• [To do] Produce a copy of every line in the records that holds the string "class".

• [Study material]
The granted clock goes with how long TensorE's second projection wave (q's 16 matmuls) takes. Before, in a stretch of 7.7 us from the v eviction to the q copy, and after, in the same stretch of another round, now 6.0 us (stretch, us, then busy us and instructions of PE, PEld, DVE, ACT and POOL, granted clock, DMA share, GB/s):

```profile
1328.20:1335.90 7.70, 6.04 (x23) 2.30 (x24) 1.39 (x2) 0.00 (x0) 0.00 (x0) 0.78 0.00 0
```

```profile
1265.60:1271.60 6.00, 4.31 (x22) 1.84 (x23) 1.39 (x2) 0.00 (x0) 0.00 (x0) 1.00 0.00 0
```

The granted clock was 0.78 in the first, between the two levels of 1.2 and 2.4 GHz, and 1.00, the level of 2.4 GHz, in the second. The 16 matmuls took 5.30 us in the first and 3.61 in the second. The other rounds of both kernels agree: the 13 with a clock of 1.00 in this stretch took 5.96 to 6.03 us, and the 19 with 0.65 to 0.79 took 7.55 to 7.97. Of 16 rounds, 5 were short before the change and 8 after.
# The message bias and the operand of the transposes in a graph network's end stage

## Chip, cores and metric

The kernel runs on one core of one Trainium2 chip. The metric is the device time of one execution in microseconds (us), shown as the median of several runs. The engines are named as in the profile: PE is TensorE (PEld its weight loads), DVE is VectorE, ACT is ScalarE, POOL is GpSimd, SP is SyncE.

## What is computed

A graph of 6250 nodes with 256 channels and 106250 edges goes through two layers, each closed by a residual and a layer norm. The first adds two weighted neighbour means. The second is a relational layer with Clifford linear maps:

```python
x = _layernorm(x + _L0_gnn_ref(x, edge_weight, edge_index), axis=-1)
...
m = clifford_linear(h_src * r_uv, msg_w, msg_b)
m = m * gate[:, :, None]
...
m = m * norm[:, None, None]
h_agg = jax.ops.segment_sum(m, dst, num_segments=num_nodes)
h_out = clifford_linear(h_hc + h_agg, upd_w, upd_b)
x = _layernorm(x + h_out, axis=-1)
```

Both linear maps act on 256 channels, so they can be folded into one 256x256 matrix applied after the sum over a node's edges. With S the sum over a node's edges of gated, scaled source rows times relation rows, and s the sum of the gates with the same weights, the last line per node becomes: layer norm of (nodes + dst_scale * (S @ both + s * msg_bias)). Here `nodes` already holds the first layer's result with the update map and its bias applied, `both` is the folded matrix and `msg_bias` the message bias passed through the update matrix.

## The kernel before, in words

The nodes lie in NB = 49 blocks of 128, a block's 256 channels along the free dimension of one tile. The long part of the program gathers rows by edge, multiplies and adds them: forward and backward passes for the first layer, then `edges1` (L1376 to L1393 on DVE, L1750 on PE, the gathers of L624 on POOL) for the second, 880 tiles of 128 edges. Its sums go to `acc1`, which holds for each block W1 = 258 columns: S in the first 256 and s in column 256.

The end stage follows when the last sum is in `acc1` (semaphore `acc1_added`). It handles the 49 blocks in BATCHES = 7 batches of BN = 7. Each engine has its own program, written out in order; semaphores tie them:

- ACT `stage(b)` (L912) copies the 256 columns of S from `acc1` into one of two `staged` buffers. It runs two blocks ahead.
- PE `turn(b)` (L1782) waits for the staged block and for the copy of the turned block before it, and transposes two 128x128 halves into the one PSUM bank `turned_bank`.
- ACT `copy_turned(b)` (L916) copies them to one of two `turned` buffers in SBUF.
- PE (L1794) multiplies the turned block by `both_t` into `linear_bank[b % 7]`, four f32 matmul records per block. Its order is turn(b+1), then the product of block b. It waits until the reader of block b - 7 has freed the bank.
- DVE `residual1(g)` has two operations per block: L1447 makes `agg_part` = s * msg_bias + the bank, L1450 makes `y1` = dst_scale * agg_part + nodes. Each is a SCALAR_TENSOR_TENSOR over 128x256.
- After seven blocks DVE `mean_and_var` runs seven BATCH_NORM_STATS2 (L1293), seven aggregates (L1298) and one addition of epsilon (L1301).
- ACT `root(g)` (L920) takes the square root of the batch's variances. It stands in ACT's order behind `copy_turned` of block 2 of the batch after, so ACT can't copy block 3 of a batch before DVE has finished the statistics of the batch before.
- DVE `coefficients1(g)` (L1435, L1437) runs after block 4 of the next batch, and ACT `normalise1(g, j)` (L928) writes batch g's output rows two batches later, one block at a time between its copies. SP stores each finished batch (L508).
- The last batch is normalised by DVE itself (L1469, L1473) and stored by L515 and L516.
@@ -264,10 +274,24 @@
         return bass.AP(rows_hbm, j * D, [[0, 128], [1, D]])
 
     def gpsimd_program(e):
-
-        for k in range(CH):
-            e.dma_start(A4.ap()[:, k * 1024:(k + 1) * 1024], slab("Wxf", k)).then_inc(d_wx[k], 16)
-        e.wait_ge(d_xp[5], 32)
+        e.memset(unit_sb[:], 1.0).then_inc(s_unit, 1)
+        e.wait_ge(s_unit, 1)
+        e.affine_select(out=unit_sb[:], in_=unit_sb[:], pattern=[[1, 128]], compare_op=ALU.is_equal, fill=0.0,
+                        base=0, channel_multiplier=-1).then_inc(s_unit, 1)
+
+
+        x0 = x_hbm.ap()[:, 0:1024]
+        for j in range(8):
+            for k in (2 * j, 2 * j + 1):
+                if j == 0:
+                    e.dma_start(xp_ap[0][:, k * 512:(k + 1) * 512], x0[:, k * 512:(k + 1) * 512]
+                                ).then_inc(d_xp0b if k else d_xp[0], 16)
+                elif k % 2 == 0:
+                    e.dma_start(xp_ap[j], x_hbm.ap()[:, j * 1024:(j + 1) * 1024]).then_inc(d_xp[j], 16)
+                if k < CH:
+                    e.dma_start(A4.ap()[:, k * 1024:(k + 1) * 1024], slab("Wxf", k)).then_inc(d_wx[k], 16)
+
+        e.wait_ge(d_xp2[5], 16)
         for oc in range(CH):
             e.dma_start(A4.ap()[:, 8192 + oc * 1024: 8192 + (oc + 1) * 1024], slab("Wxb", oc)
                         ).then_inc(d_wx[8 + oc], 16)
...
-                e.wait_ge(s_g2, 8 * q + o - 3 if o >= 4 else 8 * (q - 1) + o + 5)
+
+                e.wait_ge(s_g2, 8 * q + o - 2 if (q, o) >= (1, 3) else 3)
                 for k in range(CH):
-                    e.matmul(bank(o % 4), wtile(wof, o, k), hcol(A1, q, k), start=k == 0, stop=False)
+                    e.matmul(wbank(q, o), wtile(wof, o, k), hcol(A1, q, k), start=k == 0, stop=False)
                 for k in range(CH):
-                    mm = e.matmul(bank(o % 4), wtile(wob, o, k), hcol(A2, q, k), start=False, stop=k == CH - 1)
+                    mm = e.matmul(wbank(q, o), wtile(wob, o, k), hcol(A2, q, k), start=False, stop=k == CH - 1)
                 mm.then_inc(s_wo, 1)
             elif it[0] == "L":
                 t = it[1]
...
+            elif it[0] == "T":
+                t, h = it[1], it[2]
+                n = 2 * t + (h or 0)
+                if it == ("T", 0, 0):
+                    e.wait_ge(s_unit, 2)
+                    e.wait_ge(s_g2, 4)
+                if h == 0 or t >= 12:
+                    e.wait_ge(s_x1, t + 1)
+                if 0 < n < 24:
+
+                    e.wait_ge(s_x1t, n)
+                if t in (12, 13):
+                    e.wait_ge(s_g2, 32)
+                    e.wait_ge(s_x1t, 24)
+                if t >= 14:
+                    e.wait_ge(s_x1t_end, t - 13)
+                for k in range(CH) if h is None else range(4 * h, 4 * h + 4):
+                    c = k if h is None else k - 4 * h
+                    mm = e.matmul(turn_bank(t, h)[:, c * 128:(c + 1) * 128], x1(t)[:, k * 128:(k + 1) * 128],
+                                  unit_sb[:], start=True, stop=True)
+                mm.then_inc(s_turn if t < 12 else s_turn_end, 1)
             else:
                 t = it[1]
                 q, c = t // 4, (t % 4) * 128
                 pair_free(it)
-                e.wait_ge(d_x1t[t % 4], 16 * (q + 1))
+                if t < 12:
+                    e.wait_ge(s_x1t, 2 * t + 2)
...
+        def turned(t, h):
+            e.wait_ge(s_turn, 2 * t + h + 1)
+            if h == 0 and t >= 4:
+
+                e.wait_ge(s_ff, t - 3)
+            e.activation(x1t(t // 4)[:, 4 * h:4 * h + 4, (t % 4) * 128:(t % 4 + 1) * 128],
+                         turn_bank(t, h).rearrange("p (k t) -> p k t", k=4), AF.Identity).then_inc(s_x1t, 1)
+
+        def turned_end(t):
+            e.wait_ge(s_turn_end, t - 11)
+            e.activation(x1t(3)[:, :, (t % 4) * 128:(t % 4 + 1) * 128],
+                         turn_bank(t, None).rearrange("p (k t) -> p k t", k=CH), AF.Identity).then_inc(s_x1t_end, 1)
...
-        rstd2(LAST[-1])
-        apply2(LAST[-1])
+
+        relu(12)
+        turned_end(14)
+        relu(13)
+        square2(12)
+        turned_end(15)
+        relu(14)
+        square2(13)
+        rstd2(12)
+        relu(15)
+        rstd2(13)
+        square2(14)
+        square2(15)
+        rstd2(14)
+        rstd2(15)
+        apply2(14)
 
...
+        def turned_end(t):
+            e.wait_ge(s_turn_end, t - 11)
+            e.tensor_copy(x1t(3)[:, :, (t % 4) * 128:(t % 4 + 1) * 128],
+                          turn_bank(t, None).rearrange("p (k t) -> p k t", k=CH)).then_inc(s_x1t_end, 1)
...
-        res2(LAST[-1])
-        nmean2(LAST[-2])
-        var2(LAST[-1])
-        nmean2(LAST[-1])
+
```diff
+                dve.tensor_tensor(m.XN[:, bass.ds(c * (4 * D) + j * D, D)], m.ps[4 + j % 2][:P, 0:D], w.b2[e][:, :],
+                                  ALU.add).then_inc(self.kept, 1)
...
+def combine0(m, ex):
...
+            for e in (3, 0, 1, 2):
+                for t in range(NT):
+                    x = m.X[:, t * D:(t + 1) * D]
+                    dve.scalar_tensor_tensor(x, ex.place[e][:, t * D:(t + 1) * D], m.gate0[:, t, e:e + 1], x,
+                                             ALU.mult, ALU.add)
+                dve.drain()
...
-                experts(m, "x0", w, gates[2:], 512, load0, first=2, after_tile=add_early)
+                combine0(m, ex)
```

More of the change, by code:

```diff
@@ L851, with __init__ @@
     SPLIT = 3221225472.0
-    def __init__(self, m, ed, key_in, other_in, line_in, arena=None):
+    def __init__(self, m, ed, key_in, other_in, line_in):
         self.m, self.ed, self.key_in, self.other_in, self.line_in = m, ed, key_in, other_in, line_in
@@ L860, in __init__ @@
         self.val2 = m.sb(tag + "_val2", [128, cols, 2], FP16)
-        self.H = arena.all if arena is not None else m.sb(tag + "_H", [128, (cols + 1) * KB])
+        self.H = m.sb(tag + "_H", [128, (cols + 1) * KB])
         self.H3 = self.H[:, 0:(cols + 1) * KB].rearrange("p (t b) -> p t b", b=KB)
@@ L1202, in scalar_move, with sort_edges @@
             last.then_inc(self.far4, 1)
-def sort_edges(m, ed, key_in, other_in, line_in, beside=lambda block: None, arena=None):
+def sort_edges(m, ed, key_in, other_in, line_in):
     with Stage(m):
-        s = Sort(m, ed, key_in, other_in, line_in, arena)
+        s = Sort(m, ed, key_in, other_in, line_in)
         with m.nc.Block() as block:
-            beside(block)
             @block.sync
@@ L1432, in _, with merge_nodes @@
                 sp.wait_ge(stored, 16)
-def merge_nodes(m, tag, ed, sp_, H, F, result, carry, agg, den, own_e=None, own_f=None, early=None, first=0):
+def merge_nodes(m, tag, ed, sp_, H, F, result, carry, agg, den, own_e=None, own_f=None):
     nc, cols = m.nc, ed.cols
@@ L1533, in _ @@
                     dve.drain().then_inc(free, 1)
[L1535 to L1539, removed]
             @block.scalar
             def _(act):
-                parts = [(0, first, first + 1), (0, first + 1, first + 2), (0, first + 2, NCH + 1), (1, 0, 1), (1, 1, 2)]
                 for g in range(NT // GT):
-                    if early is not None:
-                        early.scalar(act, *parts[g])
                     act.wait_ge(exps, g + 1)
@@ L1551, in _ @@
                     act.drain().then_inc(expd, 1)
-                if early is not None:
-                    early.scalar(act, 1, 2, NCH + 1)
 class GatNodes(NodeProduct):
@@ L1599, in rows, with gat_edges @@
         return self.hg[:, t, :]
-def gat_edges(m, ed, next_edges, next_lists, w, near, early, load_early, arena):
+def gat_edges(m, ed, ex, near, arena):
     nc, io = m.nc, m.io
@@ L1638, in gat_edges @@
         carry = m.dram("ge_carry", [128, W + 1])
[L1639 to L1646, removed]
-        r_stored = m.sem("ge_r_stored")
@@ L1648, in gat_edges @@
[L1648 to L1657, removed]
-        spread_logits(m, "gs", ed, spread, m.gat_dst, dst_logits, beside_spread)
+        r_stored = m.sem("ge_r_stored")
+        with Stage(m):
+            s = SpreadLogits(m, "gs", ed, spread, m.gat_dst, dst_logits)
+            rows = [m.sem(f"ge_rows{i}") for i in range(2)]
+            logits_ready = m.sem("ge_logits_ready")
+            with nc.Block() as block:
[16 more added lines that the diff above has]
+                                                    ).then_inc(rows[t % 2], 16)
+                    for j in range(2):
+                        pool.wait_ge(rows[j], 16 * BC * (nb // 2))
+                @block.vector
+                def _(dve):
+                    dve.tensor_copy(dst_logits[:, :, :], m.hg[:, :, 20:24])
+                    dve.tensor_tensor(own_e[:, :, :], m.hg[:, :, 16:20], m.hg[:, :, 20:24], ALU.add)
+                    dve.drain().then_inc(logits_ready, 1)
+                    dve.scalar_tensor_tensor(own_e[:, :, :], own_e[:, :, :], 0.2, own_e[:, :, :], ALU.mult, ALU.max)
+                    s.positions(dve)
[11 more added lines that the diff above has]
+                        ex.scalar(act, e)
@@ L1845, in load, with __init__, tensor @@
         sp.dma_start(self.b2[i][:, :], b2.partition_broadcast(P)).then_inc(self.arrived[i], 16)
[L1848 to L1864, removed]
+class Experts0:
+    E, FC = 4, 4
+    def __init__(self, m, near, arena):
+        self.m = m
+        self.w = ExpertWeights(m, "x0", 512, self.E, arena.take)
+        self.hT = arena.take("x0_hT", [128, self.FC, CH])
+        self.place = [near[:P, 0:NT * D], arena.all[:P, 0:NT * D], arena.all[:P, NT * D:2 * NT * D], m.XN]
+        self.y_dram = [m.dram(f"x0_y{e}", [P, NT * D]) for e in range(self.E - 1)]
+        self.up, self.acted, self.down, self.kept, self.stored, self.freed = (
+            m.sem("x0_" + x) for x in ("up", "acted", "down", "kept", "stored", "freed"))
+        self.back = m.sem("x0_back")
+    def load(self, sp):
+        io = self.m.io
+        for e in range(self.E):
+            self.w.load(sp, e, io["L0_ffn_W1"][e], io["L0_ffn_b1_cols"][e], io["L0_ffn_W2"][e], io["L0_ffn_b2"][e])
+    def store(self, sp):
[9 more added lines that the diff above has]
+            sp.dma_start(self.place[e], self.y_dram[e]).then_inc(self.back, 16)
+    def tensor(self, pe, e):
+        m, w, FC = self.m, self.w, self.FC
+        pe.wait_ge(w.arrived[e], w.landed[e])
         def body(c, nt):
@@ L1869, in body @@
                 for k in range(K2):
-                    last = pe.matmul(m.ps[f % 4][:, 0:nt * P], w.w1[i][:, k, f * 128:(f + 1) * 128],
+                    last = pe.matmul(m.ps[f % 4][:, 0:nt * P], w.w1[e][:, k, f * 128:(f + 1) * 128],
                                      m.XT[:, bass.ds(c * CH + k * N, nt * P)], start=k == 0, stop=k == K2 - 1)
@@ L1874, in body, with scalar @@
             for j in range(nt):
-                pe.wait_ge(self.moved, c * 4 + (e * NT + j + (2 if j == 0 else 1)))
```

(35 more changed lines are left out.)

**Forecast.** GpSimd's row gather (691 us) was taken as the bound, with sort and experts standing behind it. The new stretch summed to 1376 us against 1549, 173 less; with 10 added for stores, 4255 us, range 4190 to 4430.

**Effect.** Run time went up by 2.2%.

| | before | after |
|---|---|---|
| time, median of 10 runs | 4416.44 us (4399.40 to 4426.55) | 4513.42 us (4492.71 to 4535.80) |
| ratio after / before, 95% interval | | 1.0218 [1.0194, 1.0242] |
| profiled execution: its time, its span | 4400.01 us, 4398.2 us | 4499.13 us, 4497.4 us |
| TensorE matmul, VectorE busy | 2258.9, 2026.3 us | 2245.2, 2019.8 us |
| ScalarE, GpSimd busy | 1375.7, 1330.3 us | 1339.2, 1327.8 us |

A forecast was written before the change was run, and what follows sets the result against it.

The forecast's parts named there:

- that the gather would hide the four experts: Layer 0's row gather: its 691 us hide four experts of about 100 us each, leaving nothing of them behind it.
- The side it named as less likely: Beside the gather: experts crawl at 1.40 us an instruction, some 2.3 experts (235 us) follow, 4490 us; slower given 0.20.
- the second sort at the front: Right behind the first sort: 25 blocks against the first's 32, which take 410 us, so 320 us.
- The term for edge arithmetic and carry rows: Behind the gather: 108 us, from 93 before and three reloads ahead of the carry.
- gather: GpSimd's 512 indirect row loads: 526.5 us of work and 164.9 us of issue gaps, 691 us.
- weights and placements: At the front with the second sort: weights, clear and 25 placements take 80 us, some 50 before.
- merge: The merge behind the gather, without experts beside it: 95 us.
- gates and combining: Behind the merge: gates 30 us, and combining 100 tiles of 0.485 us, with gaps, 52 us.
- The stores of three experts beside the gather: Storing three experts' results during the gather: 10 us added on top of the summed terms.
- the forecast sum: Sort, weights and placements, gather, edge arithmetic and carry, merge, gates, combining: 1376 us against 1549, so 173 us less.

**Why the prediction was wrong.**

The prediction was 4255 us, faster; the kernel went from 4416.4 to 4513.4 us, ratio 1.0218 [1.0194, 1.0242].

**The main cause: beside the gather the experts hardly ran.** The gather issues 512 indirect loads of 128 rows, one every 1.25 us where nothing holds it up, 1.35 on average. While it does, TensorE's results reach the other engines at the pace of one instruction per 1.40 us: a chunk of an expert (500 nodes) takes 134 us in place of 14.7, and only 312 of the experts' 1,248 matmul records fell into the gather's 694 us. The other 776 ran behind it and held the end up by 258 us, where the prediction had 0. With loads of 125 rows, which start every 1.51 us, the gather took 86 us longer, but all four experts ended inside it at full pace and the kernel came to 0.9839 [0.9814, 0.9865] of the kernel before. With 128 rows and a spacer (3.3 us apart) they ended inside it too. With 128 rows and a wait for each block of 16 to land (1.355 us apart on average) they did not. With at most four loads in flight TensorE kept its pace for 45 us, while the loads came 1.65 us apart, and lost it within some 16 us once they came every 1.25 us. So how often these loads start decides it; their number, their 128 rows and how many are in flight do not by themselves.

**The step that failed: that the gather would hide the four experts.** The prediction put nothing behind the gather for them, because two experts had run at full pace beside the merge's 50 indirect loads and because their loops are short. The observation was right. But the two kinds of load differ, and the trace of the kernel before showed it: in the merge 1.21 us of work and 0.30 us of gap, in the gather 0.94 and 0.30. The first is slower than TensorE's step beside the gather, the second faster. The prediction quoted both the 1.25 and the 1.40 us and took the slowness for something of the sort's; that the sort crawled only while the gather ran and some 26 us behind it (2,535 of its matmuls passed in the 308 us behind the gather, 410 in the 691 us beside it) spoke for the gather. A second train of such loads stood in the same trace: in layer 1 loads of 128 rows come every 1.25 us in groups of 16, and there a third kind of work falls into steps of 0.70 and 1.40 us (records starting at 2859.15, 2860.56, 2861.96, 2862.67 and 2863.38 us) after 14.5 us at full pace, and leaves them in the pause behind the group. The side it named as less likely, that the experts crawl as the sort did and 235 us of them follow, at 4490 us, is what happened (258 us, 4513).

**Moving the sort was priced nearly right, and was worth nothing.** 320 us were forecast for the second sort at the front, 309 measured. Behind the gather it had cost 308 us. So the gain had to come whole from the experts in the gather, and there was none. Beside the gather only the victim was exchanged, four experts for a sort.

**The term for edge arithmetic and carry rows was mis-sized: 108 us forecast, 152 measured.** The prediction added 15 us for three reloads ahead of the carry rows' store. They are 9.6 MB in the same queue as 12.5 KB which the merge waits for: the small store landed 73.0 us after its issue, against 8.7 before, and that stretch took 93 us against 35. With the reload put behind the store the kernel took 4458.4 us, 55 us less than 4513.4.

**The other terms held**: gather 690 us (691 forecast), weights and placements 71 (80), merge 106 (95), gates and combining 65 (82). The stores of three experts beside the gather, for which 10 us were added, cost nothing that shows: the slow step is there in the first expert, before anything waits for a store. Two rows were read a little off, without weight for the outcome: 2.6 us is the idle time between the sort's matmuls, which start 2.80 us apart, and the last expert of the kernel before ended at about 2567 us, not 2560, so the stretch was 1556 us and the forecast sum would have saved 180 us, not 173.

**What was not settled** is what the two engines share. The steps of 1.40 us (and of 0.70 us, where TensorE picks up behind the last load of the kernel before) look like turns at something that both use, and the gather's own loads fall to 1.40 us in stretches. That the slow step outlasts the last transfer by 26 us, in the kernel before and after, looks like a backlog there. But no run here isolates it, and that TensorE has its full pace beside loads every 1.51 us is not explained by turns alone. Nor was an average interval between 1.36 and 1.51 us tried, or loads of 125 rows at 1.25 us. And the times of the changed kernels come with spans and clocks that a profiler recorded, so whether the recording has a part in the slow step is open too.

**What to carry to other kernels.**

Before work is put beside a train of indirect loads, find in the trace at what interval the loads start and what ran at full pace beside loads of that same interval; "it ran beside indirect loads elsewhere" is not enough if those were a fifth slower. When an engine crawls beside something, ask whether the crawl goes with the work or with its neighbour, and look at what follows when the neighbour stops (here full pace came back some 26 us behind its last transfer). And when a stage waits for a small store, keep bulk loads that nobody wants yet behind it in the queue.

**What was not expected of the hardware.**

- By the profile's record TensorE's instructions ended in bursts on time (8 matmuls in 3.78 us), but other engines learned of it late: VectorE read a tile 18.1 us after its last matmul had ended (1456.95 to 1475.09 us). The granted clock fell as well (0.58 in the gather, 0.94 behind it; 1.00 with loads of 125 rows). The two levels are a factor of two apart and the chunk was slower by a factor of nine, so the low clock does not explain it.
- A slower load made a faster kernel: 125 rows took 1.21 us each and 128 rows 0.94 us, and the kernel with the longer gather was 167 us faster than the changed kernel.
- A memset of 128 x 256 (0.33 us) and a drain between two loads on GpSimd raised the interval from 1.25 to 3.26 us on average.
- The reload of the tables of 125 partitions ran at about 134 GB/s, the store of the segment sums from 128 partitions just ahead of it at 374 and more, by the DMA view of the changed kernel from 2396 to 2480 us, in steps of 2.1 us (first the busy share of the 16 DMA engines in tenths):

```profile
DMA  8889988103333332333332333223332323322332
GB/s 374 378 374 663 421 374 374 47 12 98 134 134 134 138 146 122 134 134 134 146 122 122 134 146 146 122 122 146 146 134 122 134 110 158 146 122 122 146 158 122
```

• [Task output]
 class GatNodes(NodeProduct):
+class Experts0:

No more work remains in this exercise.